Una de las más fuertes fake news que circuló ese día, mientras todavía había tiroteos callejeros, fue una imagen de un sujeto vestido de militar, con el rostro cubierto, del que se decía era Ovidio Guzmán.
Otro video falso fue el que circuló con la supuesta toma de la Novena Zona Militar y del complejo habitacional de las familias de los soldados en la colonia 21 de Marzo. Los videos resultaron ser de viejas batallas en países del Medio Oriente.
“Se decían en audios que tenían a decenas de militares secuestrados y a sus familias, pero no supimos qué tanto fue real”, refiere Martínez, mejor conocido como “Pepis”.
Generar miedo
Para el investigador de la UAS Valdez Bátiz, la estrategia de los grupos criminales fue generar miedo a través de estas herramientas digitales.
Aunque no lo parezca, añadió, el Culiacanazo no insensibilizó a la población ante la violencia.
“Parece ser que la ciudadanía se ha vuelto más represora respecto a la presencia del narco y a las alusiones a la violencia”, dice y pone como ejemplo la apología del delito en los narcocorridos.
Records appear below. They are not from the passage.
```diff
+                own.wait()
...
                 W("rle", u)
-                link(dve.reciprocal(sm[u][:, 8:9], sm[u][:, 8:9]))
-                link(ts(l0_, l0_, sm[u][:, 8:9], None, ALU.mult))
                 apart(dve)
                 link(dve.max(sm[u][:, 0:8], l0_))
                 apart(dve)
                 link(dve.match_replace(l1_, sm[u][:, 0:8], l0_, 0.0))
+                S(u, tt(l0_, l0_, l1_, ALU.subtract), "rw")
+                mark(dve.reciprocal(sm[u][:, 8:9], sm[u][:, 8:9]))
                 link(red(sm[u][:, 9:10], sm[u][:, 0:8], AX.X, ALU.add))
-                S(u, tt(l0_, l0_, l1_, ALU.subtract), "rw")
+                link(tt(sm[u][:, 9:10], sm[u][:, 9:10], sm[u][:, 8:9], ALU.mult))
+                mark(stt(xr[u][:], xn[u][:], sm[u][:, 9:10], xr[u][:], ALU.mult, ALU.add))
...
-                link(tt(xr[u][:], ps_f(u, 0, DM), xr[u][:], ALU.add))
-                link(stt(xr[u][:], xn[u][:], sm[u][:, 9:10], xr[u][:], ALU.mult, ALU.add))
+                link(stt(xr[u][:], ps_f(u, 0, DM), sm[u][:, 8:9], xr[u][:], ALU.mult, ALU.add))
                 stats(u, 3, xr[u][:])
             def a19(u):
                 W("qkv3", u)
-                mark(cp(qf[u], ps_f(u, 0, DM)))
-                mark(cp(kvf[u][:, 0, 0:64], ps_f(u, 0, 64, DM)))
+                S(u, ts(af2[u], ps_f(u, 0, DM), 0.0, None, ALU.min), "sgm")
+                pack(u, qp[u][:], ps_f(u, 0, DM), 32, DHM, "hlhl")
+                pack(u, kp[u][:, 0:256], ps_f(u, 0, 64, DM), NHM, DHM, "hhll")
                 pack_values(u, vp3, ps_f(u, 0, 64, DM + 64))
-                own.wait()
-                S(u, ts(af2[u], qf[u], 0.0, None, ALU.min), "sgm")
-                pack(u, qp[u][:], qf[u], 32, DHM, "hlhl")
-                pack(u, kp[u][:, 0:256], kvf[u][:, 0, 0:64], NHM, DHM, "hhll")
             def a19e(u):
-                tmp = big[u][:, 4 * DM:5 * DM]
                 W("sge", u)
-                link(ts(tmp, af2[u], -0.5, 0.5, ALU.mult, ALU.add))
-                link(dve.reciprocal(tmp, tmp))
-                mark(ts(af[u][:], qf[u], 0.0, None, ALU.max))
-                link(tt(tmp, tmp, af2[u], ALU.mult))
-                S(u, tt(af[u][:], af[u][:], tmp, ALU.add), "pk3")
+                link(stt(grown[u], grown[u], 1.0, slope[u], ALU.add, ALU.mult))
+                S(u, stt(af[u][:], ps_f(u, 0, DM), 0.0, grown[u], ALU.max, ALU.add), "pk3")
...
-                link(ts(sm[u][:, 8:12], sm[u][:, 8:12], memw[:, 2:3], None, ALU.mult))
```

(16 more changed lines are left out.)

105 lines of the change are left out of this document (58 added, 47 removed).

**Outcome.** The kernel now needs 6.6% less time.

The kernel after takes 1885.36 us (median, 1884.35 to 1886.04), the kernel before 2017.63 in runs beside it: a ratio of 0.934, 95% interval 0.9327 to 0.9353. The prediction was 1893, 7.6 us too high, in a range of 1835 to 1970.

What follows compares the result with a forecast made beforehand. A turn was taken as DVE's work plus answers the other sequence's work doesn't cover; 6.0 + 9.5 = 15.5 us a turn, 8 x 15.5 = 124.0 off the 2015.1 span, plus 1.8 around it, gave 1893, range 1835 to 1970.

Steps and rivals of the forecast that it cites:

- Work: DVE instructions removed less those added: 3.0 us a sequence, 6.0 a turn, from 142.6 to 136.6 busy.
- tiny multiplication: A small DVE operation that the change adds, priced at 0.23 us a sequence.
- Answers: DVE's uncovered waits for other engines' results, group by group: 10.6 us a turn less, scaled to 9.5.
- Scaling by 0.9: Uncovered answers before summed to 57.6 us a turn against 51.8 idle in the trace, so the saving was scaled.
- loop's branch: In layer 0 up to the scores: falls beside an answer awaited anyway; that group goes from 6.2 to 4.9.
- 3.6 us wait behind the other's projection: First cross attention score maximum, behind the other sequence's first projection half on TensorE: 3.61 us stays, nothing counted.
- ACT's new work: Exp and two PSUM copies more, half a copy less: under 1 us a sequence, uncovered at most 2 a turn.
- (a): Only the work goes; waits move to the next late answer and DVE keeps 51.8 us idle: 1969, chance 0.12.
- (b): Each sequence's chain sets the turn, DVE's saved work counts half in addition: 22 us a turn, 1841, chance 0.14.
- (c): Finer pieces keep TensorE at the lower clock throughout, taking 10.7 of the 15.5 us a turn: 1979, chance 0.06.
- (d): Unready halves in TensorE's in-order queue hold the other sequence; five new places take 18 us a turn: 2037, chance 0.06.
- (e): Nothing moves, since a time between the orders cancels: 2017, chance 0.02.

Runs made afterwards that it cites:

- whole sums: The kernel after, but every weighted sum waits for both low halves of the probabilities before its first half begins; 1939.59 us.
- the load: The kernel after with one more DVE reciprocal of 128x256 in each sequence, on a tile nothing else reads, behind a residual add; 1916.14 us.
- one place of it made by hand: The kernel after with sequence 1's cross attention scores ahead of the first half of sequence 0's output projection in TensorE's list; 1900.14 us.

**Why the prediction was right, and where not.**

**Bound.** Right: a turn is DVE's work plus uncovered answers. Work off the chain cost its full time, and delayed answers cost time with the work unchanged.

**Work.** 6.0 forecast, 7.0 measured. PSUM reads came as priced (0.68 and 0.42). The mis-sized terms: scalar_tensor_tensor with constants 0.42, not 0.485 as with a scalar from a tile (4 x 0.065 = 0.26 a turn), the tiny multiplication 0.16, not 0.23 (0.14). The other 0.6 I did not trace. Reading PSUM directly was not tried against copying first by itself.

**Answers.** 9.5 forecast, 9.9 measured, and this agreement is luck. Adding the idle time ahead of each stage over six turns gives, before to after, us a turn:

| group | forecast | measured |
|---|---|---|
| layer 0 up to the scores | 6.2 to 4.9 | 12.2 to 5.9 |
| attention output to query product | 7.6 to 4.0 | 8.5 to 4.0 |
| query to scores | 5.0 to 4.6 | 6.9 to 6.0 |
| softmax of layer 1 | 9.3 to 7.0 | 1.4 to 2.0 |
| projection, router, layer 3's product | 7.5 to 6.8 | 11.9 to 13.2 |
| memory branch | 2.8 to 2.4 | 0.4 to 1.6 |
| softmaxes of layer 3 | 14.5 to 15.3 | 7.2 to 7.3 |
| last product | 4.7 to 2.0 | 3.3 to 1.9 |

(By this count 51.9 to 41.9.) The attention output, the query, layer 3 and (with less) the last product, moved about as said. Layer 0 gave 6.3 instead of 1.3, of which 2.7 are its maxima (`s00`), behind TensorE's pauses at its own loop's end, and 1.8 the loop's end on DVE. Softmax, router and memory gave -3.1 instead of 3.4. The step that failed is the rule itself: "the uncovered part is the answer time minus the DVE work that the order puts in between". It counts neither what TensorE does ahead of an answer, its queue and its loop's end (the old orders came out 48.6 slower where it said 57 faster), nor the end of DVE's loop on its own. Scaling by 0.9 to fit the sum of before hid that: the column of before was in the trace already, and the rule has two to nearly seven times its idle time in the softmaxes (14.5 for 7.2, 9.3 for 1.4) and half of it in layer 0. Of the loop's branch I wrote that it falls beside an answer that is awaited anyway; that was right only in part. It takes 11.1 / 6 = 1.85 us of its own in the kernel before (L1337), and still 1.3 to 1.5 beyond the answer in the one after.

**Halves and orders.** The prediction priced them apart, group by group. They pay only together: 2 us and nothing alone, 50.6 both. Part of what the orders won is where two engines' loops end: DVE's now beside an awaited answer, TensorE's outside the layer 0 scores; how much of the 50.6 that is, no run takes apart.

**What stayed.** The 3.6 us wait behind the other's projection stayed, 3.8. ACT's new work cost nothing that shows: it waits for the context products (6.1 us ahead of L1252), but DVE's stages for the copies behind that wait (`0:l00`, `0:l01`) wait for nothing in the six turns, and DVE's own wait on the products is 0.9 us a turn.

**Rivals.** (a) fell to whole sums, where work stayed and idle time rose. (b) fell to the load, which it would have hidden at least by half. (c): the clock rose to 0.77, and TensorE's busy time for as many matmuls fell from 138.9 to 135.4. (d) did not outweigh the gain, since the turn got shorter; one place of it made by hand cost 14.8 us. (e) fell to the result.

Para Ernesto Martínez lo que observó fue que debido a que no había información oficial en medio de la tormenta de balas y bloqueos, la misma gente comenzó a reenviar todo lo que circulaba, sin importar si era cierto o falso.
Entonces, la delincuencia sí quería lograr ese caos, traducido en presión, y los tiroteos reales se fundieron con las fake news para cumplir con la misión del terror.